I looked out the cab window. Big red script letters spelled out “The Folly” over a blacked-out window.

“Holy shit,” I said. “That used to be the Genoa Club!”

“That was it?” said Alice, who had only been able to imagine where I was on all those absent nights. “Really?”

I nodded sadly. “Now it’s The Folly.”

“Hmm,” she said.

Maybe I should be reading something into this. Maybe poker has always been something of a folly, however much I might have loved it. Or maybe that’s just what it’s become. Because once upon a time I had really loved it, and I had especially loved the little hole-in-the-wall social club a couple of steps up off the street with the little brass plaque that said “Genoa Football Club.” The action was always nuts there, an assortment of crazy-assed gamblers from all walks of life, just waiting to hand over their usually not-so-hard-earned money to those of us who knew how to extract it.
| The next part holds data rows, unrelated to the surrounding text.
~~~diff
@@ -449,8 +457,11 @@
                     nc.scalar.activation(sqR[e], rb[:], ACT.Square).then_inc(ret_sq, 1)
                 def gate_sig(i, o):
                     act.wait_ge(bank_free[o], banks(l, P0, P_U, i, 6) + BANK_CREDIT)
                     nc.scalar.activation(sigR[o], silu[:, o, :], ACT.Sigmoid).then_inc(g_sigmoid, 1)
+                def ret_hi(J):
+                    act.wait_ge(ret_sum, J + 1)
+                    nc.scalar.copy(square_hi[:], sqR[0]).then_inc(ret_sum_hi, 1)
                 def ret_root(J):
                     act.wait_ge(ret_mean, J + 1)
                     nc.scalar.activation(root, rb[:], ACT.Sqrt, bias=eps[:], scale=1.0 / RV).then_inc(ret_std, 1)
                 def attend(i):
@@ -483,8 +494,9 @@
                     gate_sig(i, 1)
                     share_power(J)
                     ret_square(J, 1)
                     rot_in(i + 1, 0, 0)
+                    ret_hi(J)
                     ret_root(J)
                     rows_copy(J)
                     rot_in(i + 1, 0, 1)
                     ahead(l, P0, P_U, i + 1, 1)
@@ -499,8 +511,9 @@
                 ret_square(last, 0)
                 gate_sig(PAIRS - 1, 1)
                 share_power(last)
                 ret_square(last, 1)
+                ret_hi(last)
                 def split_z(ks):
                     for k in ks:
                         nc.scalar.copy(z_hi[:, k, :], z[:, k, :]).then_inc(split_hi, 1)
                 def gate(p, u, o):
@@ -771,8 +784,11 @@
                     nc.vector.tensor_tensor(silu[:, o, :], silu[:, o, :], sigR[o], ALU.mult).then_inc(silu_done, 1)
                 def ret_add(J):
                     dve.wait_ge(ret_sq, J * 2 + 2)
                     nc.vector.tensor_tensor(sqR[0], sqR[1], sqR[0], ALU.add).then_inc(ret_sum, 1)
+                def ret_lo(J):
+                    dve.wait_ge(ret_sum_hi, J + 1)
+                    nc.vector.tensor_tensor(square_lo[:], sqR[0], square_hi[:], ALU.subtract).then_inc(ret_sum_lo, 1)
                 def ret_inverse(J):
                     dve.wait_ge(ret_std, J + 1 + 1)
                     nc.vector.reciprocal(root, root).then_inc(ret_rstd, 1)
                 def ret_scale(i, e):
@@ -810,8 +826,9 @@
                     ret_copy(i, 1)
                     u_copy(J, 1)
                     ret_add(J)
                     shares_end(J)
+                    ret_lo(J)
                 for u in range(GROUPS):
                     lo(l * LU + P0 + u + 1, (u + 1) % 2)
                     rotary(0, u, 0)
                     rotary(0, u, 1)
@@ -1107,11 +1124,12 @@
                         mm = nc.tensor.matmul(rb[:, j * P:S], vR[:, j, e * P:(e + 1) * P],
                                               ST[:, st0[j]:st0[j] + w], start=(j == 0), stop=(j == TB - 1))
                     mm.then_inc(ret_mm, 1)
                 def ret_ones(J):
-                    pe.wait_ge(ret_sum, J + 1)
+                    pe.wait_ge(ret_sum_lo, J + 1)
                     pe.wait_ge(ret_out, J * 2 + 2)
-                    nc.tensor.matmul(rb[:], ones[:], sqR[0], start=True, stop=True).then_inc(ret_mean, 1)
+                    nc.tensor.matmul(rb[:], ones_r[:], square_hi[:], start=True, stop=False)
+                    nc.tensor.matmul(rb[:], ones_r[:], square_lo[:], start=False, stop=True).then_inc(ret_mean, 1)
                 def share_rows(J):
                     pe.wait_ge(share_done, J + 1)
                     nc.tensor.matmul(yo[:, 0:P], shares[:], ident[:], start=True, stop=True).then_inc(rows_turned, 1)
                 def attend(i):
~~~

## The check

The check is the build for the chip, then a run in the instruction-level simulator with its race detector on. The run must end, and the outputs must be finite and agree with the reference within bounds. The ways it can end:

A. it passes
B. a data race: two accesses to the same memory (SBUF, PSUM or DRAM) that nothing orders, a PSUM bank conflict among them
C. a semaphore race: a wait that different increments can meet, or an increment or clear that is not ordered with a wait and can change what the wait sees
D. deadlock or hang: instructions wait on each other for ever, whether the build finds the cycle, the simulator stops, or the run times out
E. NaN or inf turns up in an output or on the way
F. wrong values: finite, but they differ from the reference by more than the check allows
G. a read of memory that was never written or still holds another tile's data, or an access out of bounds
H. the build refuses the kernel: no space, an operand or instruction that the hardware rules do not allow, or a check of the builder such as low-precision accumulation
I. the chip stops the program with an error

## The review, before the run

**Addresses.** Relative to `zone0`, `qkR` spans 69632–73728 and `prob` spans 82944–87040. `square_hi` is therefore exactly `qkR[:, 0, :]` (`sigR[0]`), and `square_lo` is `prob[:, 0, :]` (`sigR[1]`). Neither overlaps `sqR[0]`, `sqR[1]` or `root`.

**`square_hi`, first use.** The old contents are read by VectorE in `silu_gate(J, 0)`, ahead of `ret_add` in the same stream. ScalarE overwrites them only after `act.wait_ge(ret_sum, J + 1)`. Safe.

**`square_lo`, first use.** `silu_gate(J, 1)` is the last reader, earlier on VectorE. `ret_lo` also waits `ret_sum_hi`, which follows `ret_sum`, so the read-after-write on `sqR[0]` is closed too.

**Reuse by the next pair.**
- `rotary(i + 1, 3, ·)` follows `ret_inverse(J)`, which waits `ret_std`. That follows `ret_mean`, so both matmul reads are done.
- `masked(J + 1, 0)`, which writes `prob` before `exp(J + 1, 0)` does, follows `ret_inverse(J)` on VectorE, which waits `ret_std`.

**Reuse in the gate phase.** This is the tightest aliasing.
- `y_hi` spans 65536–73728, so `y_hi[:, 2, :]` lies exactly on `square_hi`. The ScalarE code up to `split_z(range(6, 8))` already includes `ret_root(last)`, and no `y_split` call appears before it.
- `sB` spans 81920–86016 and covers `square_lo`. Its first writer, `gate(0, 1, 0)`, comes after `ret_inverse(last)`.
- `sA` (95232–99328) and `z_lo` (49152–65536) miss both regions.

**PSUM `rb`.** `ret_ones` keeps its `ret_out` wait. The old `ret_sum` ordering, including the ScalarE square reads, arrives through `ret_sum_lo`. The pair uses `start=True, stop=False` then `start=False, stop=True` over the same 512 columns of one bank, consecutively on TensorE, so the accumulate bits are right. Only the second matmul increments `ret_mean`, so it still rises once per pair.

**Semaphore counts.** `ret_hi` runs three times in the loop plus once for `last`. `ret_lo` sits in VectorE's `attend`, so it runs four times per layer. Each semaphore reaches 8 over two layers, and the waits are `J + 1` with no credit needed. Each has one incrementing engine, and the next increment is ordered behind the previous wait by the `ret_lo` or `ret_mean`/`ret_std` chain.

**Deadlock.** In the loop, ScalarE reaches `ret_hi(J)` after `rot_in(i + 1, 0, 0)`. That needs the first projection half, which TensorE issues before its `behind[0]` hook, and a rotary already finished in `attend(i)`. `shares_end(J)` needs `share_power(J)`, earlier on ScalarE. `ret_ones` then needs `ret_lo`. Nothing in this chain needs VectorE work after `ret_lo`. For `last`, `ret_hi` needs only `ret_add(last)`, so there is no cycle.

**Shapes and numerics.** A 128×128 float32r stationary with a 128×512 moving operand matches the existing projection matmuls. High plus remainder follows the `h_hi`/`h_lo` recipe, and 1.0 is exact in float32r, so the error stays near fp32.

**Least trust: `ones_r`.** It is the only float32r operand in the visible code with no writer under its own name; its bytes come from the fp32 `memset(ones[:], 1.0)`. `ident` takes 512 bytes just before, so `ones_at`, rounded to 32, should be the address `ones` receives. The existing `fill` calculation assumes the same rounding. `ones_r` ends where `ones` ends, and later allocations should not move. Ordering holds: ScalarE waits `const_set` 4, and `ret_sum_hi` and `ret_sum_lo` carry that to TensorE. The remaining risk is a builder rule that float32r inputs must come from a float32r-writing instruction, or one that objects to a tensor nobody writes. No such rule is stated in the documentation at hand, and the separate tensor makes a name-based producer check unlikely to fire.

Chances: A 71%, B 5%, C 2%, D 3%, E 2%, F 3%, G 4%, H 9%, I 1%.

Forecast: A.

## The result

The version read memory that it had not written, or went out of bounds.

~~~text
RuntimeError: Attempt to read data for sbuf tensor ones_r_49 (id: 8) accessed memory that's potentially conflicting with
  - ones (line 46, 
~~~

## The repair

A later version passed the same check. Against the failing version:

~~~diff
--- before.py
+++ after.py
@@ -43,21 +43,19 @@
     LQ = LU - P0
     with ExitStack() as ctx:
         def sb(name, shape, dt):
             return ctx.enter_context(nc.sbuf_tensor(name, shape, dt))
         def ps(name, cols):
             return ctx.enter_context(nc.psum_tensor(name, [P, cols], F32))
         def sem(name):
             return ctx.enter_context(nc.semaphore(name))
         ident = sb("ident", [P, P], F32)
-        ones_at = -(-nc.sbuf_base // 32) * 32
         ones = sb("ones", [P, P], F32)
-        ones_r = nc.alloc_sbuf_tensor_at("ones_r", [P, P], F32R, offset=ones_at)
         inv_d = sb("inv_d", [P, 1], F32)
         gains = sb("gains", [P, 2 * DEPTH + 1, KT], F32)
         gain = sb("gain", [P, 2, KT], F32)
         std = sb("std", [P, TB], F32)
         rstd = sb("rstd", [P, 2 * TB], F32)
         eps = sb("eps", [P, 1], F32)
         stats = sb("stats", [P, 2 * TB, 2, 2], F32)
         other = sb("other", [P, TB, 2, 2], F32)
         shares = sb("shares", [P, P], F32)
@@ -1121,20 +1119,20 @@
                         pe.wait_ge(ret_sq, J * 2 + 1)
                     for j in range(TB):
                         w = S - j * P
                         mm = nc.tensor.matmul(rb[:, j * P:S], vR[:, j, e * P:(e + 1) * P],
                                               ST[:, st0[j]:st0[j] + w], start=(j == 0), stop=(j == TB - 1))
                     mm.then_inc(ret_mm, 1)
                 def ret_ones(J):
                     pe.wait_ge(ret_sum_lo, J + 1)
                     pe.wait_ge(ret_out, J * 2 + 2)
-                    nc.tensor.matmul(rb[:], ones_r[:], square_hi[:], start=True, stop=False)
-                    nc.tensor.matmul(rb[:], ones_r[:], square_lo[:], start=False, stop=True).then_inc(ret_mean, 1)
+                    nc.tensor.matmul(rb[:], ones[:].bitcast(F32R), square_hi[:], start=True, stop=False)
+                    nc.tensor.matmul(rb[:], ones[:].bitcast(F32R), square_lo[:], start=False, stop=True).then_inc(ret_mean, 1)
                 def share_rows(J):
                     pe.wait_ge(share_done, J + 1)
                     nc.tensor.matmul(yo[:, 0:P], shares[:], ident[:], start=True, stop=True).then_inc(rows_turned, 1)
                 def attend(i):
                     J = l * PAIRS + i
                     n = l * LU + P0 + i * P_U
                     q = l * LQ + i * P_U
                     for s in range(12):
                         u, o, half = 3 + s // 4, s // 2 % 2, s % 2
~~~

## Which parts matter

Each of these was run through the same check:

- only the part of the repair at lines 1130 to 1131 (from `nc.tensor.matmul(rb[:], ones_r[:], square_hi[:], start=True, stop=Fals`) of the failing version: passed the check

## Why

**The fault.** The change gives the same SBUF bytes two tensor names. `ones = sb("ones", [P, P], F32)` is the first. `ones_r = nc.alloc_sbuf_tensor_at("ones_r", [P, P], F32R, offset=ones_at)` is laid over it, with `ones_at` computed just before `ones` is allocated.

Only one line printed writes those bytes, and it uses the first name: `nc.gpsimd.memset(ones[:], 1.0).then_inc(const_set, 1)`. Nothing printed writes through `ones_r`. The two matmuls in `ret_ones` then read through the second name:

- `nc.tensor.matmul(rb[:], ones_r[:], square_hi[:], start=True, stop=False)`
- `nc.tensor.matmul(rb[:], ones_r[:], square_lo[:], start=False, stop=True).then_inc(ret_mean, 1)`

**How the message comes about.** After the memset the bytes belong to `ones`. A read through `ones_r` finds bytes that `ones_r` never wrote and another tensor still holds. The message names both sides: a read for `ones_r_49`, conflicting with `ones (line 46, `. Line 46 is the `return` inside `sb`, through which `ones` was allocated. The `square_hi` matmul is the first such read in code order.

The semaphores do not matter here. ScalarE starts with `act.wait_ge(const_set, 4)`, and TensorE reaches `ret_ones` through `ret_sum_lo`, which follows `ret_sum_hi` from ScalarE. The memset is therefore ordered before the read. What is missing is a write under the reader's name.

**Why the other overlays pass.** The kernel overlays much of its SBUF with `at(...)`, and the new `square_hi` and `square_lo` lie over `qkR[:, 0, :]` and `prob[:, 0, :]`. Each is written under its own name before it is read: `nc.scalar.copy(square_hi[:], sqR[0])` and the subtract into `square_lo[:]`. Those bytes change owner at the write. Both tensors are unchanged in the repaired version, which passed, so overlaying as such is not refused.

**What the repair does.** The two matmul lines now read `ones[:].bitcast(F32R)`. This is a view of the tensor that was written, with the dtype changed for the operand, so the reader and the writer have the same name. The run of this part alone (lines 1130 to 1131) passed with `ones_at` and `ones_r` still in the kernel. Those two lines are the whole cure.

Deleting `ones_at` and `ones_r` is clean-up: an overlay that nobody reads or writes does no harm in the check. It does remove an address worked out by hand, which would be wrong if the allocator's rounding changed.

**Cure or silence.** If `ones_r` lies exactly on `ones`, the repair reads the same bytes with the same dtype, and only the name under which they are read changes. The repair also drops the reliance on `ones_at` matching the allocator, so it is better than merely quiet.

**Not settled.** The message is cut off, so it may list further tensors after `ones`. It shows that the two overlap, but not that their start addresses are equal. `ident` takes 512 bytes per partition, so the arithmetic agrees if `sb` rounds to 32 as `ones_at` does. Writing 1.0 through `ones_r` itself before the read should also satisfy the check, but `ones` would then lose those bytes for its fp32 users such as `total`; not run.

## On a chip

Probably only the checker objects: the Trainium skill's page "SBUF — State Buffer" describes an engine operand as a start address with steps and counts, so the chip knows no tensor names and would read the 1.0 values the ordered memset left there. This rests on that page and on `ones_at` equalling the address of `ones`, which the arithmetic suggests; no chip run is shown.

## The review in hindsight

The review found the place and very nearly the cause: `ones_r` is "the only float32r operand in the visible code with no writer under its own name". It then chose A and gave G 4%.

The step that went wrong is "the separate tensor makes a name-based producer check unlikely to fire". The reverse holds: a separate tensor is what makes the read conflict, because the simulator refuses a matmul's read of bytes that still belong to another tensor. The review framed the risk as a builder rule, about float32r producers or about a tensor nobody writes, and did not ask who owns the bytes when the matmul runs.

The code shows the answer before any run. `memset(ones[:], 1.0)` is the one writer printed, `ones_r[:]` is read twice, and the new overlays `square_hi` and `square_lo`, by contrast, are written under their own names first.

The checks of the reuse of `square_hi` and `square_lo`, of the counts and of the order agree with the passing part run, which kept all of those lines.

Artie, the bent-nose owner; Elias, his badass Syrian partner, who reminded me of the cheerful white-haired spy who helps James Bond sight a rifle in From Russia with Love. And Ricardo, the chef, who made the meanest bowl of spaghetti with red sauce in all of New York, and who one night slashed Edgar’s arm with a butcher knife after an angry dealer flipped over a table and got into a wrestling match with Elias on the beer-soaked floor.

It was a real place, with character and characters to spare. But it’s long gone now. Shut down in the crackdown after Frank DeSena’s murder. Now poker in New York is like a fifth generation xerox of itself, all the sharpness and character gone, a sorry imitation of what it once was, just a big red sign telling me it’s a Folly.

By Peter Alson

Peter Alson is a writer and editor. Among his published books are the memoirs Confessions of an Ivy League Bookie and Take Me to the River. He's also co-authored (with Nolan Dalla) One of a Kind, a biography of poker champion Stuey Ungar, and Atlas, the autobiography of boxing trainer and commentator Teddy Atlas. His articles have appeared in many national magazines, including Esquire, Playboy and The New York Times. He has worked as a writer for People magazine, and as an editor for Playboy and for Hachette Publications. He has written screenplays for Paramount and various independent producers, and his TV pilot, Nicky’s Game, starring John Ventimiglia and Burt Young, appeared in the New York Television Festival and the Vail Film Festival. As a poker player he has finished in the money numerous times in the World Series of Poker and other events. He lives in New York with his wife, Alice, and their daughter, Eden.

3 replies on “Folly?”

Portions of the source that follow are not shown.